SOURCE MATERIAL START

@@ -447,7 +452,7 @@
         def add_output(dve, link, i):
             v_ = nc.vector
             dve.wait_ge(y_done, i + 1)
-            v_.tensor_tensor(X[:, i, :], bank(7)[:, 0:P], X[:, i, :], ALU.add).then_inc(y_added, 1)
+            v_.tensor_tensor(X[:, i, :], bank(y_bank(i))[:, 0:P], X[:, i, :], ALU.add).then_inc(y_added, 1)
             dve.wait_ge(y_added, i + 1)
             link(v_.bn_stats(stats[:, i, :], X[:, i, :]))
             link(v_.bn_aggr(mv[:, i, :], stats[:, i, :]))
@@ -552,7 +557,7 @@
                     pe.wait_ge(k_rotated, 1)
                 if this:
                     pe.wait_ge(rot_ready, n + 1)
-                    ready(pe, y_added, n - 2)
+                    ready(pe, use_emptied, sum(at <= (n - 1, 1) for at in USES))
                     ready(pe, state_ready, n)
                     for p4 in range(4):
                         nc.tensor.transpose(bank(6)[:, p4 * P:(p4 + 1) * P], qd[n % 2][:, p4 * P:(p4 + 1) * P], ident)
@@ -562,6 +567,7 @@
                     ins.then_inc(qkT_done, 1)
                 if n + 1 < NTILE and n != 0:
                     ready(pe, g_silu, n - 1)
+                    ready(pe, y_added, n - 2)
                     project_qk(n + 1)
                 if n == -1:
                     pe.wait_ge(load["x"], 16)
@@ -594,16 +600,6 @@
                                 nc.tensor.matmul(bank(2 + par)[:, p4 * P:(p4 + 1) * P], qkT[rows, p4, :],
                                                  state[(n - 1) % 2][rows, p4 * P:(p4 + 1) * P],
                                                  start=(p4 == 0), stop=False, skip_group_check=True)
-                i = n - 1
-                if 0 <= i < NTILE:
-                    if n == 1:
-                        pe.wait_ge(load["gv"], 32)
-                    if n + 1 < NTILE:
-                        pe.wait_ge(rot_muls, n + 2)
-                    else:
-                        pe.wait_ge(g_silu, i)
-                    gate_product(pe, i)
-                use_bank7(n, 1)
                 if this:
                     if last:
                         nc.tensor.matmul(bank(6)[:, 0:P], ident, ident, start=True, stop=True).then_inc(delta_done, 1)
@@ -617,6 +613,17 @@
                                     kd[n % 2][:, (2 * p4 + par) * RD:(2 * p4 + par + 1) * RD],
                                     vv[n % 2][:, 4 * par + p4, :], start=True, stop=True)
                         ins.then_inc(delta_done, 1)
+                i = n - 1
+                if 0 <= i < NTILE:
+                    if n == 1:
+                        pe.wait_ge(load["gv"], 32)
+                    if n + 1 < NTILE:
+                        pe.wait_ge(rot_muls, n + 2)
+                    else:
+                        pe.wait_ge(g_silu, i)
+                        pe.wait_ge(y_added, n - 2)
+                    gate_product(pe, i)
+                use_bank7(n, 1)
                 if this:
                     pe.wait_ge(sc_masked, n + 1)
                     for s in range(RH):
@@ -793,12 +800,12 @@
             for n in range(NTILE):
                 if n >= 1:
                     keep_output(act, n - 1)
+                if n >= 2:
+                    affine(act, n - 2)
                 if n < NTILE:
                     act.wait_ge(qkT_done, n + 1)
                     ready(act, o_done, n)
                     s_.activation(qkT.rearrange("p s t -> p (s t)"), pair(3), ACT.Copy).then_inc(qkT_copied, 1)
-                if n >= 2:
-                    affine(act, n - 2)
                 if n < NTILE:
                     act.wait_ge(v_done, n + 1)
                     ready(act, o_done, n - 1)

SOURCE MATERIAL END

**PROBLEM DESCRIPTION**
What is the number of lines in the listing above that contain the word "NTILE"? Reply with that number alone.

**ANSWER**
8